Mint Pulao
I definitely need to write this post before my blog disowns me!!
Have been trying to wake myself up from this slumber and been failing at it, every single time . Phew! Blame the Summer and the vacation mode !
So here is a recipe to cool us off a bit and beat this summer heat with some minty main course.Mint not only brings in a lot of flavor to any dish that it goes in to, but it also is a lot beneficial for our health. The aromatic mint is a very good anti-oxidant, widely used for treating any digestive issues. So it’s a perfect ‘taste bhi, health bhi..’ ingredient .
Mint rice is a very easy dish that can be done in very less time and can be served with raitha to make a complete meal.
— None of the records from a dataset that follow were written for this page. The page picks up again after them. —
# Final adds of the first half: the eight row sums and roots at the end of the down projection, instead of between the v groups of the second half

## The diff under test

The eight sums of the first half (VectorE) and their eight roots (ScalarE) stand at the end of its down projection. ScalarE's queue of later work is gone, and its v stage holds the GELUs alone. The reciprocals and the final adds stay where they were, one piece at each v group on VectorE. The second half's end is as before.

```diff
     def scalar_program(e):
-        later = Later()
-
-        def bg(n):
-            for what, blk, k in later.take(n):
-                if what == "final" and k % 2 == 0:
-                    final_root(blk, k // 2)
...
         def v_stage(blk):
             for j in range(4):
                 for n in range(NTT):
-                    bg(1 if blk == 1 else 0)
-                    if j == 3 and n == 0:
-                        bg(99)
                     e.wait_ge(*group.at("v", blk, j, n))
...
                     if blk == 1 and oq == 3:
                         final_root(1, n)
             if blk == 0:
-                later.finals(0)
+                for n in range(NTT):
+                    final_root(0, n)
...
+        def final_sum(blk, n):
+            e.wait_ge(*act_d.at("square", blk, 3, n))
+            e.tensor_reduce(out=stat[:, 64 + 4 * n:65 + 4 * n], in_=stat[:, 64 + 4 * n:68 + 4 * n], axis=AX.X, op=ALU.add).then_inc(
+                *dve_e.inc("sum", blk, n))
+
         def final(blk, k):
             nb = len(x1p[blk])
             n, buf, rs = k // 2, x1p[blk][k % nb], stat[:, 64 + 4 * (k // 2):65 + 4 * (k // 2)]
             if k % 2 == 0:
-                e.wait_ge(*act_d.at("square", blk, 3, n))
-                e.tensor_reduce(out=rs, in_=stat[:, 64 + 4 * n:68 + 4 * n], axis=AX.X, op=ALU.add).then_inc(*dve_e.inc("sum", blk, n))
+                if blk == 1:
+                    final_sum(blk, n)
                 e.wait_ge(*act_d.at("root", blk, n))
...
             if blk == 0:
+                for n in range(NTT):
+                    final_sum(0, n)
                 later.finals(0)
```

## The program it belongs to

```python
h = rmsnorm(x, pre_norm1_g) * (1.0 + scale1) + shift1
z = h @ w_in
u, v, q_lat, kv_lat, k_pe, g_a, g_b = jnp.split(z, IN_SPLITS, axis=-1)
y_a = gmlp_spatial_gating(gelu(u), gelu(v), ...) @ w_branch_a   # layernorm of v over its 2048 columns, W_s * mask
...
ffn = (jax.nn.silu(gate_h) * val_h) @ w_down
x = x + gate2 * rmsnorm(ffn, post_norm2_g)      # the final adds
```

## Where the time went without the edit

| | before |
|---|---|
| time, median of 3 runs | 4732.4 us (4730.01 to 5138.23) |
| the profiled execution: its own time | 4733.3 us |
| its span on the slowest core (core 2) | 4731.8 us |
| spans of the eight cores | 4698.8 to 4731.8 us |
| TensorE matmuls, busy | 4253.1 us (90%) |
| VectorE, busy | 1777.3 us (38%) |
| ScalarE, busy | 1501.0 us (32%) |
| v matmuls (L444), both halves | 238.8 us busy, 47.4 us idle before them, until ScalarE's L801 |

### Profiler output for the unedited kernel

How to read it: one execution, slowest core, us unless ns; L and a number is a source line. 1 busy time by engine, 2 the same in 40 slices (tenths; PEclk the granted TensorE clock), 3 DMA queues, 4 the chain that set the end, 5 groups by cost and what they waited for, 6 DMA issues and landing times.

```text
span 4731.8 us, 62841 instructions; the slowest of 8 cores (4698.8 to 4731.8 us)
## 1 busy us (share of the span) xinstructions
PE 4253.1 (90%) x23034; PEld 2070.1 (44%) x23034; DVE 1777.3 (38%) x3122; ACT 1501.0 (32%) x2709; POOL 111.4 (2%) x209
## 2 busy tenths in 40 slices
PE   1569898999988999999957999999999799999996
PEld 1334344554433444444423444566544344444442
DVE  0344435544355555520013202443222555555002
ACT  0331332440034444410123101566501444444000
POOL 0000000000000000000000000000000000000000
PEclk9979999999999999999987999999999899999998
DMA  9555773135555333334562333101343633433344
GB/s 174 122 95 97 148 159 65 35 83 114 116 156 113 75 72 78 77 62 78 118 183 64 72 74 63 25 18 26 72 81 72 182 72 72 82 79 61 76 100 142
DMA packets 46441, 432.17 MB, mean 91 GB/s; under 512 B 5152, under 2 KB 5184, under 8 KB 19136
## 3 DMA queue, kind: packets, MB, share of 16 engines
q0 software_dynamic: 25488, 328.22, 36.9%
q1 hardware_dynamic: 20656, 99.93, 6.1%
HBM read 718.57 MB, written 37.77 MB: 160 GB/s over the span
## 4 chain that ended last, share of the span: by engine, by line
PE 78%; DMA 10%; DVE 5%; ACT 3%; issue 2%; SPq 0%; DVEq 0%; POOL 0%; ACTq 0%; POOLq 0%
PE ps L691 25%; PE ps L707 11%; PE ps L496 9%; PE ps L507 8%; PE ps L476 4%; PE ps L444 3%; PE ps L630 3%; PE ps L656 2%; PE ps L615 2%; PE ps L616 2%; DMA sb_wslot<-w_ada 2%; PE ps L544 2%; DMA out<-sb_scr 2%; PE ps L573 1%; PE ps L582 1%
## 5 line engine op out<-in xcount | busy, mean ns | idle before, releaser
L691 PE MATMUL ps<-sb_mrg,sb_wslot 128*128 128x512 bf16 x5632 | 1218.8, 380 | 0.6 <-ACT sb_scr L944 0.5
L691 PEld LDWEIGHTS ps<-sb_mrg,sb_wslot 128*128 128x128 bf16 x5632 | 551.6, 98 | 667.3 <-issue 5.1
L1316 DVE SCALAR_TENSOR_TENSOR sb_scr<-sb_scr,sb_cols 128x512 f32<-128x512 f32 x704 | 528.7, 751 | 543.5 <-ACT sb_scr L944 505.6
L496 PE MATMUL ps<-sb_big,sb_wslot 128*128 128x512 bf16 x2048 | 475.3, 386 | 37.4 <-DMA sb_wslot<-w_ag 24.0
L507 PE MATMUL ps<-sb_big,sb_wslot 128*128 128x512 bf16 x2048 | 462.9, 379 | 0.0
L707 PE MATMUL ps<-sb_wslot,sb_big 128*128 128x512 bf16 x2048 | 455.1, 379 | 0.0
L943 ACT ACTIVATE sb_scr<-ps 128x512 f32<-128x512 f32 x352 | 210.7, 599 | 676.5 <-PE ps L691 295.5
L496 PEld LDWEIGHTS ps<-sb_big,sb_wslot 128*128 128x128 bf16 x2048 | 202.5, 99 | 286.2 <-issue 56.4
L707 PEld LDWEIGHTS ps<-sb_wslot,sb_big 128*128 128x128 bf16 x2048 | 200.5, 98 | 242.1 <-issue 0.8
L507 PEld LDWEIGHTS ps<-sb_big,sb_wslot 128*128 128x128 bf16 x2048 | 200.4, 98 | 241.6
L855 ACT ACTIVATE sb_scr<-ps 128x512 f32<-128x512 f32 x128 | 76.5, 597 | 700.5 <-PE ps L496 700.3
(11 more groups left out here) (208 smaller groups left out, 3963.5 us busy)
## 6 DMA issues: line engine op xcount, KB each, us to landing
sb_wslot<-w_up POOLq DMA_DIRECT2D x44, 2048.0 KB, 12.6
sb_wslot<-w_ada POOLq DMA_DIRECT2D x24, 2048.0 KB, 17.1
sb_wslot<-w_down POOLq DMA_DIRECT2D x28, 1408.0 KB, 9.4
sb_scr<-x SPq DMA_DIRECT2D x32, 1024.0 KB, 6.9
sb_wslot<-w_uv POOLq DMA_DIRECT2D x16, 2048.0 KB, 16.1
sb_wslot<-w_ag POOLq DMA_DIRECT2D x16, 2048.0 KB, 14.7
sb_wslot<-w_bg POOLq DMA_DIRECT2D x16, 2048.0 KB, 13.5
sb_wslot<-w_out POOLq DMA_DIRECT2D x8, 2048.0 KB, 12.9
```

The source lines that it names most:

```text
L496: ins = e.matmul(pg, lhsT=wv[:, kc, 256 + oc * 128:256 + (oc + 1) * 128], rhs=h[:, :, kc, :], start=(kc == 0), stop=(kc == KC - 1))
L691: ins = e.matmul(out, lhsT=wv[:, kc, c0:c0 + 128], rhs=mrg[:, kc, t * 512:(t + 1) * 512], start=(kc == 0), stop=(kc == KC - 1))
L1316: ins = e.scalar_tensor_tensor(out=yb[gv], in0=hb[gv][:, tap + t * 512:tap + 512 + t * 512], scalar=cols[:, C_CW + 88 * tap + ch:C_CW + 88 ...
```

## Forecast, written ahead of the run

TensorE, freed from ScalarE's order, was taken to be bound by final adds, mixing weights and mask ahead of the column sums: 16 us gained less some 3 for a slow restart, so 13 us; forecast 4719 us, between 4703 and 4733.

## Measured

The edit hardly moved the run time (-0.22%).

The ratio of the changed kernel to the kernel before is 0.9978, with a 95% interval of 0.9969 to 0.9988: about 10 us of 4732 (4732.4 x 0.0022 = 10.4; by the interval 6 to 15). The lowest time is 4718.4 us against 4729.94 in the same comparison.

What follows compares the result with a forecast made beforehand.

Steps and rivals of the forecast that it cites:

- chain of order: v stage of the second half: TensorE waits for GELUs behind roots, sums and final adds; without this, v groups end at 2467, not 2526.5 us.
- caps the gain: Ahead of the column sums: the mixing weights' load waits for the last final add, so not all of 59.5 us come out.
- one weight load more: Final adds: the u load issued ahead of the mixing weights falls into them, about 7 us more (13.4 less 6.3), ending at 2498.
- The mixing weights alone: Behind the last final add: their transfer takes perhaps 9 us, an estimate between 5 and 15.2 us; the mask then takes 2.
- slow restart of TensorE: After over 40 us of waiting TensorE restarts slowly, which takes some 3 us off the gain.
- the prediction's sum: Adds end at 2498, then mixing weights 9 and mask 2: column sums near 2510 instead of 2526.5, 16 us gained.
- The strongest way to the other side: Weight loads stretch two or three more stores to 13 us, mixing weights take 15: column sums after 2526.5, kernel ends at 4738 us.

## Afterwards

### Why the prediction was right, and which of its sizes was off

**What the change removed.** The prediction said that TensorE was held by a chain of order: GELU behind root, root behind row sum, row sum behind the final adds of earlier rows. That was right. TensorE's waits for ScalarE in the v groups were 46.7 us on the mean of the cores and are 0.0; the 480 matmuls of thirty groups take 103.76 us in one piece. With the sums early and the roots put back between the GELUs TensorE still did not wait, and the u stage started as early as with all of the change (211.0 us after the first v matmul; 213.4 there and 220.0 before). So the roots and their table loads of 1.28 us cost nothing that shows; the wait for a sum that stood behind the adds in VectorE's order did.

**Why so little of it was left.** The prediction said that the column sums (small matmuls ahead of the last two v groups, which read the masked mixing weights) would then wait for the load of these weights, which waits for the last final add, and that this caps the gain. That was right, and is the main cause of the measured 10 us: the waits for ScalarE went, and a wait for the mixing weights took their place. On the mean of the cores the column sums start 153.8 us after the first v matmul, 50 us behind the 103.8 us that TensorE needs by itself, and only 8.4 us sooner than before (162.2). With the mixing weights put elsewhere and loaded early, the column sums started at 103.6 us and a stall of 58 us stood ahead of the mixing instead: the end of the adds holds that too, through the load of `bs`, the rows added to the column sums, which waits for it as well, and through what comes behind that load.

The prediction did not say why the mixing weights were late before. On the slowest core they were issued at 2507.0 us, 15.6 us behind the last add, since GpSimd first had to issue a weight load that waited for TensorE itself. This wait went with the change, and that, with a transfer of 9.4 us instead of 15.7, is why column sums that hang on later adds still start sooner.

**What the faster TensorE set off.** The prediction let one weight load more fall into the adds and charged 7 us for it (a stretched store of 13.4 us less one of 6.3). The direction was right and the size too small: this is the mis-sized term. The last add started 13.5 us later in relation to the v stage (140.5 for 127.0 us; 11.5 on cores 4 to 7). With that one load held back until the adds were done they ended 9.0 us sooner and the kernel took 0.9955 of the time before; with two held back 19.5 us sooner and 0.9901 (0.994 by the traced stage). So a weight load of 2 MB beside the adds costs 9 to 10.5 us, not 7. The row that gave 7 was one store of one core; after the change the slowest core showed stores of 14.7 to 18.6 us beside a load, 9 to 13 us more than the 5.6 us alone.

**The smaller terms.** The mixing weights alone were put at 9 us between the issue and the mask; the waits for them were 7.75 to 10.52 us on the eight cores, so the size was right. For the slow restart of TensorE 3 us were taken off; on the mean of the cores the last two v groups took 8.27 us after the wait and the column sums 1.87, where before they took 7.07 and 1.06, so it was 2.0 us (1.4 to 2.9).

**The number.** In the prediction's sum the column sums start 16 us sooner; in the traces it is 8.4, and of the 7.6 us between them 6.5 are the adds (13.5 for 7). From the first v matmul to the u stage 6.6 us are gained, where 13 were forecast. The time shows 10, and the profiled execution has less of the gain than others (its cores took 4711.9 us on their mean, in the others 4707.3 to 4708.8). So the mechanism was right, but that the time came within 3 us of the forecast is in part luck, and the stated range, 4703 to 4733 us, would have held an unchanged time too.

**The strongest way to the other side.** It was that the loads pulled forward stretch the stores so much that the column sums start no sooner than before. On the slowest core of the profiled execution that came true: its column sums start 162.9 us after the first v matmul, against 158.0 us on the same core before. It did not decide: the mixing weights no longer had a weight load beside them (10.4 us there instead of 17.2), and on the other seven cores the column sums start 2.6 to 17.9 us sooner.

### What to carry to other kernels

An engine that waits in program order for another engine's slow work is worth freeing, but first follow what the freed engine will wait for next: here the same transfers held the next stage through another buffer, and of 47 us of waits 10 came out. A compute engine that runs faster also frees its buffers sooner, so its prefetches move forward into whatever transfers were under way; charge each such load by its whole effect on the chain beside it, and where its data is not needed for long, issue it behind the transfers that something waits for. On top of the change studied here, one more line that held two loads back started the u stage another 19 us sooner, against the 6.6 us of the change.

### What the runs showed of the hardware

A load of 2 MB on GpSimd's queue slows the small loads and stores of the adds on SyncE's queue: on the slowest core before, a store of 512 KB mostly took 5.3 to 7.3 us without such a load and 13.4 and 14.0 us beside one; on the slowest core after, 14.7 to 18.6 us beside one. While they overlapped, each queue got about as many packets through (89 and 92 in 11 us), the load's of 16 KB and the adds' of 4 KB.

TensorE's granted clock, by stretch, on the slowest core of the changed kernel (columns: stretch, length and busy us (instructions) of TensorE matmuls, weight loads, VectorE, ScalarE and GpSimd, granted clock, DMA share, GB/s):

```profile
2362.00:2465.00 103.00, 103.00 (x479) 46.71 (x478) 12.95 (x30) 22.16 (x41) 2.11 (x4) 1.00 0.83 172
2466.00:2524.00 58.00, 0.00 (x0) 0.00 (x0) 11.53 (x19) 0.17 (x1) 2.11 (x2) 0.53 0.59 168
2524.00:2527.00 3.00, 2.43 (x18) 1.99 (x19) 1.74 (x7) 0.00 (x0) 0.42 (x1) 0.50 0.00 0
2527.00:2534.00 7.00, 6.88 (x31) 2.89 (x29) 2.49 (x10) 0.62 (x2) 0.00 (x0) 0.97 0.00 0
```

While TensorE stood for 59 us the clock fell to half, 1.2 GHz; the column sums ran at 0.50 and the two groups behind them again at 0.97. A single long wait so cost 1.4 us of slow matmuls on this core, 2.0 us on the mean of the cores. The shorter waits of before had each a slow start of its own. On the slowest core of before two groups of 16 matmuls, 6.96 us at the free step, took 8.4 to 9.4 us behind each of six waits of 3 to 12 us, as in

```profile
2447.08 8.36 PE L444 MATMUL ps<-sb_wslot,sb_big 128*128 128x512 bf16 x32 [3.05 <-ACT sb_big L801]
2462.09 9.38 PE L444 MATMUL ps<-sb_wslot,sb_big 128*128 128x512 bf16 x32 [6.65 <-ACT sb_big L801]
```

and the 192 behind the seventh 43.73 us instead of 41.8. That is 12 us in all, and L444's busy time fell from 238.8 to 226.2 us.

Here is the recipe.
METHOD :
Time Taken : Active time – 10 min
Total Time – 30 min.
INGREDIENTS :
Mint leaves – 2 Cups
Onions – 1 medium
Basmati Rice – 1 Cup.
Water - 2 Cups.
Cardamom pods – 3
Cashews – 5 to 6
Ghee – 2-3 Tbsp.
Fennel seeds – 1 Tbsp.
Salt – to taste
Green chillies – 2-3
Cloves – 2
Bay leaf – 1
Star anise - 1
PREPARATION:
Wash the mint leaves thoroughly and drain it.
Add the mint leaves and green chilies to the blender and grind it to a smooth paste.
Soak the rice in water for half an hour.
METHOD :
Cook the rice with 1 Tbsp. of salt , cloves, bay leaf and star anise and two cups of water.
Once the rice is done, fluff it up well and let it cool down a bit.
Heat a pan on the stove, add the ghee and once the ghee becomes hot, add the fennel seeds.
When the fennel seeds turn golden brown, add the cashews.
When the cashews turn golden , add the mint paste and salt and cook till the moisture evaporates.
When the color of it turns slightly darker, it is done.
Now add this to the rice and mix it evenly.
The yummy mint rice is now done and tastes delicious with raitha.